Records from a data collection:
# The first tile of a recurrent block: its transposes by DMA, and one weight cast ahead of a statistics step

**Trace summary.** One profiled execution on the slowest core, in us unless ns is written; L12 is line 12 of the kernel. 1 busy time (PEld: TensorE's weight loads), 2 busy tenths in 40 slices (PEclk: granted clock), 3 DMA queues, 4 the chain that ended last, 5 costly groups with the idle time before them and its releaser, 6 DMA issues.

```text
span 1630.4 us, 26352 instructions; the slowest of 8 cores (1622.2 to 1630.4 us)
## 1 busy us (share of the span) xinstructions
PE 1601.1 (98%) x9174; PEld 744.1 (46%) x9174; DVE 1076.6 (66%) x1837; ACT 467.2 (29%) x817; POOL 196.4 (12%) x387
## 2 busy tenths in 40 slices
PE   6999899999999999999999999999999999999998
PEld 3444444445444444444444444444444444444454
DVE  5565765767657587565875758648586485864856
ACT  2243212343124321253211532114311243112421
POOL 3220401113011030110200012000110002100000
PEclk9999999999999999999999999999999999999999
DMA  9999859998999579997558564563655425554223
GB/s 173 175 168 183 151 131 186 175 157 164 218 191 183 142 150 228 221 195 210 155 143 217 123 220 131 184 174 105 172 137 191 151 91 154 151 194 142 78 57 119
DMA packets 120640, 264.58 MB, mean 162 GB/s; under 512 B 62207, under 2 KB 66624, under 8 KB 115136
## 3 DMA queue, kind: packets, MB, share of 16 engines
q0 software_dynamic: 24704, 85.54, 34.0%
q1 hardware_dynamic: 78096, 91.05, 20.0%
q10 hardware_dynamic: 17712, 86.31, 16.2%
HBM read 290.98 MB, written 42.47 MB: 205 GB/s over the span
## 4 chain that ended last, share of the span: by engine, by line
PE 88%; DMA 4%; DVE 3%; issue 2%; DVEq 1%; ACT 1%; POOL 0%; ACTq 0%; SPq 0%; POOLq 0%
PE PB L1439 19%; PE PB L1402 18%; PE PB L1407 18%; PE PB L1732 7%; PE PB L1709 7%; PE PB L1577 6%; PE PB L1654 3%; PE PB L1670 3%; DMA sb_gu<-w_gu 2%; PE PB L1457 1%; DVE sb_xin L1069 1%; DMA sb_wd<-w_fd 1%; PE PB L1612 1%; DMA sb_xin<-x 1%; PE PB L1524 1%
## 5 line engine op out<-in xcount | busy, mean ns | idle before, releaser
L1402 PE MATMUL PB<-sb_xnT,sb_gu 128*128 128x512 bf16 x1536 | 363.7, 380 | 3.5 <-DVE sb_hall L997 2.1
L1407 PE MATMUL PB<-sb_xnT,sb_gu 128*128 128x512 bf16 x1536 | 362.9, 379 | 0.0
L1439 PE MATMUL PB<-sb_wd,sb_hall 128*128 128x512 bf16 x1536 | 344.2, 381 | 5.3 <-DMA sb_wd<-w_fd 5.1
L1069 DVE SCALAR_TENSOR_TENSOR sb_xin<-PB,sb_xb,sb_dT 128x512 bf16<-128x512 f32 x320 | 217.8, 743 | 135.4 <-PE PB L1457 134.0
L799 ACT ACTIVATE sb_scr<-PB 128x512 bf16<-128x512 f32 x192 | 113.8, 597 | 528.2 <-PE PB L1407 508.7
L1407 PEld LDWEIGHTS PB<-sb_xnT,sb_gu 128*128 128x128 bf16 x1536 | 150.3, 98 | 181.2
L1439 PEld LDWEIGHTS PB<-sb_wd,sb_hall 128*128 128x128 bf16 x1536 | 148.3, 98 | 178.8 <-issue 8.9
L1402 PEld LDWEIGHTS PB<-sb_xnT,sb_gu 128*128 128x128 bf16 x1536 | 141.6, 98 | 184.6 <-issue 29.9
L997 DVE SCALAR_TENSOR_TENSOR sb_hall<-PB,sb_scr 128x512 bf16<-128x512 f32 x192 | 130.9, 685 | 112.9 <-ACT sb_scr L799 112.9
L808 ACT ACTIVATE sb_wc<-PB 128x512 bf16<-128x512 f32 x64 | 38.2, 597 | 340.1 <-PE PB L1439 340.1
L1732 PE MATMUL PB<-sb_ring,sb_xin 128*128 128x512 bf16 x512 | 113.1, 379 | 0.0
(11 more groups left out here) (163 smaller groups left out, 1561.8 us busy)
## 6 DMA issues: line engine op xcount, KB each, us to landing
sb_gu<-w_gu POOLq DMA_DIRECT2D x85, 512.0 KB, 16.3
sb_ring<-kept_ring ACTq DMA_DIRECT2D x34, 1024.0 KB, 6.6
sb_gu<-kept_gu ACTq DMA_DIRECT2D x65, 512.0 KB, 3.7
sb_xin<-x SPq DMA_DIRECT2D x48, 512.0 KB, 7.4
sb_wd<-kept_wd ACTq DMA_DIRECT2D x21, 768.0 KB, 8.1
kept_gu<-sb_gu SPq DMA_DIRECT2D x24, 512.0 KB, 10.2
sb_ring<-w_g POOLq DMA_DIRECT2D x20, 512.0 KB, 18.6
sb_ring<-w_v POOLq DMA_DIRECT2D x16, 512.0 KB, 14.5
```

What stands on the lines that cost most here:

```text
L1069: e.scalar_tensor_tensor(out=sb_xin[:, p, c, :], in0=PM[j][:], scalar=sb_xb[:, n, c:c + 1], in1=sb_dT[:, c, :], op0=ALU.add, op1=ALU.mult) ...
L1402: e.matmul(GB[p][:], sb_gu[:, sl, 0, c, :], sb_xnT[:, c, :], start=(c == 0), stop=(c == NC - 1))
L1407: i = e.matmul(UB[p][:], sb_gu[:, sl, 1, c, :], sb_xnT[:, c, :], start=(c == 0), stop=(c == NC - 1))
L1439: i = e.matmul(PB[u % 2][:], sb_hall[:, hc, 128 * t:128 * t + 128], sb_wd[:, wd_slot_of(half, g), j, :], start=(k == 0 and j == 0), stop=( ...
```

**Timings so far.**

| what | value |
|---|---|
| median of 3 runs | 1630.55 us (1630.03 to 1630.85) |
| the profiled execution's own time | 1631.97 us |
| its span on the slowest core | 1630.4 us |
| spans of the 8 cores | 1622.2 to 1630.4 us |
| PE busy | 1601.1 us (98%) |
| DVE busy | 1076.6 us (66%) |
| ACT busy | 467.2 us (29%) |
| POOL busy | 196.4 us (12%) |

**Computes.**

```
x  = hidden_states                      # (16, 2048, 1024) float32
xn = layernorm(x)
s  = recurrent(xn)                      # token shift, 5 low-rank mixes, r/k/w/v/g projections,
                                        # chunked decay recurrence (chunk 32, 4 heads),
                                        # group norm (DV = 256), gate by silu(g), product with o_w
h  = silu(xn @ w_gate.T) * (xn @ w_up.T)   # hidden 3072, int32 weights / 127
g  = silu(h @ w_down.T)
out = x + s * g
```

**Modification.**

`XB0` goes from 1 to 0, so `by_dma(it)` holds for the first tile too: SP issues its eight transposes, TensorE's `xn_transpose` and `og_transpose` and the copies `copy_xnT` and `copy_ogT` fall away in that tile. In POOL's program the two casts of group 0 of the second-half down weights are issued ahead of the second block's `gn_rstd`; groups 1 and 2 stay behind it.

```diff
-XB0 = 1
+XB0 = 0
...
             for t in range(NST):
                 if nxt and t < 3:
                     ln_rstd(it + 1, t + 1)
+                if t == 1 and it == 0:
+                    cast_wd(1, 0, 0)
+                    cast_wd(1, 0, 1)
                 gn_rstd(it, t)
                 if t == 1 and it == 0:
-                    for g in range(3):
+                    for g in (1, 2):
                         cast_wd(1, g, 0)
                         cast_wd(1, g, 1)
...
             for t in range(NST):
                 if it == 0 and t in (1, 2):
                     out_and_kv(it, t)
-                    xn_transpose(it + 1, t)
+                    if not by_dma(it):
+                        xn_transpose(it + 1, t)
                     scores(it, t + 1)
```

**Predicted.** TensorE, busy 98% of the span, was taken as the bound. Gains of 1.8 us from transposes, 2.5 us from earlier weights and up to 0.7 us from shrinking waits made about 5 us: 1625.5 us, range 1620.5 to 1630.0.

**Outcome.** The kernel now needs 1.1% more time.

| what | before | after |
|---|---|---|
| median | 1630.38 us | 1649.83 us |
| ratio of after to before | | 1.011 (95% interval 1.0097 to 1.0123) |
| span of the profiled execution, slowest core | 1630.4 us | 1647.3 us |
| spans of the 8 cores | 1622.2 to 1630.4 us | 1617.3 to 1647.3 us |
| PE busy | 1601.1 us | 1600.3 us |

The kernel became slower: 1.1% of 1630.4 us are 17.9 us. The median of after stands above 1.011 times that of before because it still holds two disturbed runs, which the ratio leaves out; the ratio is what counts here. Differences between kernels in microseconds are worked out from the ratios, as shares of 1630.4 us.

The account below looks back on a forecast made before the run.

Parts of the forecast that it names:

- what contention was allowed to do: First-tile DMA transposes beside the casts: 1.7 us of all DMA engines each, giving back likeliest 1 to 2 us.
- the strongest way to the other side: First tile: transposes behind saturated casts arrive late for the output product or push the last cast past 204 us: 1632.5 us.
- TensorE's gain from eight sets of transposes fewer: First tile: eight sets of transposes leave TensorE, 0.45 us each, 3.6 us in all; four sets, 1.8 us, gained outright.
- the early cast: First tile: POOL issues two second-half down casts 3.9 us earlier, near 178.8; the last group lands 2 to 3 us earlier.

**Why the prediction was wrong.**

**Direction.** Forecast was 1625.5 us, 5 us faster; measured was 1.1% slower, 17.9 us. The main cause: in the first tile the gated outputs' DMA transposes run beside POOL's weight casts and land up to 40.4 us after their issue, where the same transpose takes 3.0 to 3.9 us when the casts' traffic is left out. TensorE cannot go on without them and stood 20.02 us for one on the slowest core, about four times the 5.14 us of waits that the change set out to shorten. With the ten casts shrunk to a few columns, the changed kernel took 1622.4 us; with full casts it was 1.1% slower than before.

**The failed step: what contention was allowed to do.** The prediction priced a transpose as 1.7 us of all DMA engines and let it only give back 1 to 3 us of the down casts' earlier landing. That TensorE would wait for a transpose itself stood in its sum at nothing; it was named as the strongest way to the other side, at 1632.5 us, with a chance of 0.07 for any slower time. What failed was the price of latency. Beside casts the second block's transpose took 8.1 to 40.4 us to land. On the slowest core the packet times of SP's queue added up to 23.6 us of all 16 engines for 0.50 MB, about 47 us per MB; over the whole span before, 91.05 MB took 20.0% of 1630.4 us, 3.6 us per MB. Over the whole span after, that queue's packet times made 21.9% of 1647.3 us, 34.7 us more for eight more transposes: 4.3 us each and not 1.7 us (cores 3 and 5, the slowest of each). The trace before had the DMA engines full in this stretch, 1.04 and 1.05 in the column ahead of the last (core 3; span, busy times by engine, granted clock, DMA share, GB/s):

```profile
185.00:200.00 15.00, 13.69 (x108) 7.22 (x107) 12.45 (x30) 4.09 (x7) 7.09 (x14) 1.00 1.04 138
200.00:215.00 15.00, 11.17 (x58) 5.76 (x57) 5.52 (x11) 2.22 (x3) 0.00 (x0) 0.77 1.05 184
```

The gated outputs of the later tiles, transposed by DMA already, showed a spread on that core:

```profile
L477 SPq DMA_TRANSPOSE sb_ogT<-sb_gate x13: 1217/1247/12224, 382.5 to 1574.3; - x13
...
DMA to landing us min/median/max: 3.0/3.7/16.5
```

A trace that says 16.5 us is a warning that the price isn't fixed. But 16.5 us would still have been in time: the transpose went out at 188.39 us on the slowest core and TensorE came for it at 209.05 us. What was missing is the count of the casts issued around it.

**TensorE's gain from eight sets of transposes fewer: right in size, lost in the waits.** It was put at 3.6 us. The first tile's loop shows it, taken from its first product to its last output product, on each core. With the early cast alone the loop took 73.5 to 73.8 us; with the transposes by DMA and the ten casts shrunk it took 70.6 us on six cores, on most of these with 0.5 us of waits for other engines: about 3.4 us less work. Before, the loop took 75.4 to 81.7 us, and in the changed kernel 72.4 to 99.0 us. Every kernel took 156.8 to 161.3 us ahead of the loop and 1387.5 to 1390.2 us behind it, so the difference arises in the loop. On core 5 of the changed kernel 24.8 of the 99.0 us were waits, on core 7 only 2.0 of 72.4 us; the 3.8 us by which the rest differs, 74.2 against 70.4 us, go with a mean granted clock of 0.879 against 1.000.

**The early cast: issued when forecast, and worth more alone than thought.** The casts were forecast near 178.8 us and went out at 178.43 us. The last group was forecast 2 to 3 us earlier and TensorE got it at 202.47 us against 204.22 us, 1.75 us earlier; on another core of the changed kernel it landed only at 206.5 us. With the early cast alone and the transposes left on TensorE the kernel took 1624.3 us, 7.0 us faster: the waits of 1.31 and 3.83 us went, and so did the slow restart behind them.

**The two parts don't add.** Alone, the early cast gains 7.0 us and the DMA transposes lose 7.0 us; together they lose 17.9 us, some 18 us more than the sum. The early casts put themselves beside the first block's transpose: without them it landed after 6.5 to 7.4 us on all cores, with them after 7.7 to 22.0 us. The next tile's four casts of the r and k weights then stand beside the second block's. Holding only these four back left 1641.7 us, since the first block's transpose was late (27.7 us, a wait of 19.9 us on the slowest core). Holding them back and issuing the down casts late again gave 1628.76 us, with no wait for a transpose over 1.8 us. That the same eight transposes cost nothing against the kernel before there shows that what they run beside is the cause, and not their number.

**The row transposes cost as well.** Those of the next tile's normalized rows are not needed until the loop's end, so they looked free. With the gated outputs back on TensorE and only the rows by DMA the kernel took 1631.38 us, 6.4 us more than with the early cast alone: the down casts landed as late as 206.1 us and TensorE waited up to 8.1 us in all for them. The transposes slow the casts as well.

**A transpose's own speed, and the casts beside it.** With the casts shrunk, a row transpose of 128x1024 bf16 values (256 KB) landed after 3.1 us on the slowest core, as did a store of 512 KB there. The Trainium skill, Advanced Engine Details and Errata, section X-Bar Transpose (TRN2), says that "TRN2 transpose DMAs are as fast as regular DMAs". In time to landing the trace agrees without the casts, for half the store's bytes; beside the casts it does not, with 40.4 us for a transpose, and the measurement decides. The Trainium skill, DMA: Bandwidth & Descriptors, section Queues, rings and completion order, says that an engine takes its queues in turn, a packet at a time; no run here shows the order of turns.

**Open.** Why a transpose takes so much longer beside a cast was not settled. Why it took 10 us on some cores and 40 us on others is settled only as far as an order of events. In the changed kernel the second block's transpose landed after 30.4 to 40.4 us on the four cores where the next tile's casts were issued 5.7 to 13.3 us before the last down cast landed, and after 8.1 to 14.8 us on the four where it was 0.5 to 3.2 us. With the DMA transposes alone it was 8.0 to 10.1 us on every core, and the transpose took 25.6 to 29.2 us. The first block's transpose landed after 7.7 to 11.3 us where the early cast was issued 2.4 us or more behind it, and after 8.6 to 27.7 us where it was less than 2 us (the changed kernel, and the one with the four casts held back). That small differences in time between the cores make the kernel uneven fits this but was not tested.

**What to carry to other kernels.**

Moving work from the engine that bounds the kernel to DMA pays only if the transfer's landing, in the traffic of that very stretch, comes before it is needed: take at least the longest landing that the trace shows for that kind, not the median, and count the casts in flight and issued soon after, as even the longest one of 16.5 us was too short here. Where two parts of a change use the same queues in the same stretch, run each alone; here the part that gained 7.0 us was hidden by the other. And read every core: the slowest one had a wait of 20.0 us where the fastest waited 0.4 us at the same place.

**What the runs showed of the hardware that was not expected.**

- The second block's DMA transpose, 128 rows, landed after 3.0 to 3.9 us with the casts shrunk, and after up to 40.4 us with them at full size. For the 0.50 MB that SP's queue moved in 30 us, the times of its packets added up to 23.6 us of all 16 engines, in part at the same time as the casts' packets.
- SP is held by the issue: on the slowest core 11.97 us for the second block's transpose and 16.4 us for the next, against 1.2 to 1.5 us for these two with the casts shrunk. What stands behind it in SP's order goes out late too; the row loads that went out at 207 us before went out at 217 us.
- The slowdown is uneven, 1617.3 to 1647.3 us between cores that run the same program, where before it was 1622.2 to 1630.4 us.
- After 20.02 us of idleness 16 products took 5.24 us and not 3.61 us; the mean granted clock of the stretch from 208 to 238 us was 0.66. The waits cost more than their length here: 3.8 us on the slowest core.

**WHAT IS EXPECTED**
Copy all lines of the records that have the string "taken" in them.

**RESULT FOR THIS TASK**
**Predicted.** TensorE, busy 98% of the span, was taken as the bound. Gains of 1.8 us from transposes, 2.5 us from earlier weights and up to 0.7 us from shrinking waits made about 5 us: 1625.5 us, range 1620.5 to 1630.0.
**TensorE's gain from eight sets of transposes fewer: right in size, lost in the waits.** It was put at 3.6 us. The first tile's loop shows it, taken from its first product to its last output product, on each core. With the early cast alone the loop took 73.5 to 73.8 us; with the transposes by DMA and the ten casts shrunk it took 70.6 us on six cores, on most of these with 0.5 us of waits for other engines: about 3.4 us less work. Before, the loop took 75.4 to 81.7 us, and in the changed kernel 72.4 to 99.0 us. Every kernel took 156.8 to 161.3 us ahead of the loop and 1387.5 to 1390.2 us behind it, so the difference arises in the loop. On core 5 of the changed kernel 24.8 of the 99.0 us were waits, on core 7 only 2.0 of 72.4 us; the 3.8 us by which the rest differs, 74.2 against 70.4 us, go with a mean granted clock of 0.879 against 1.000.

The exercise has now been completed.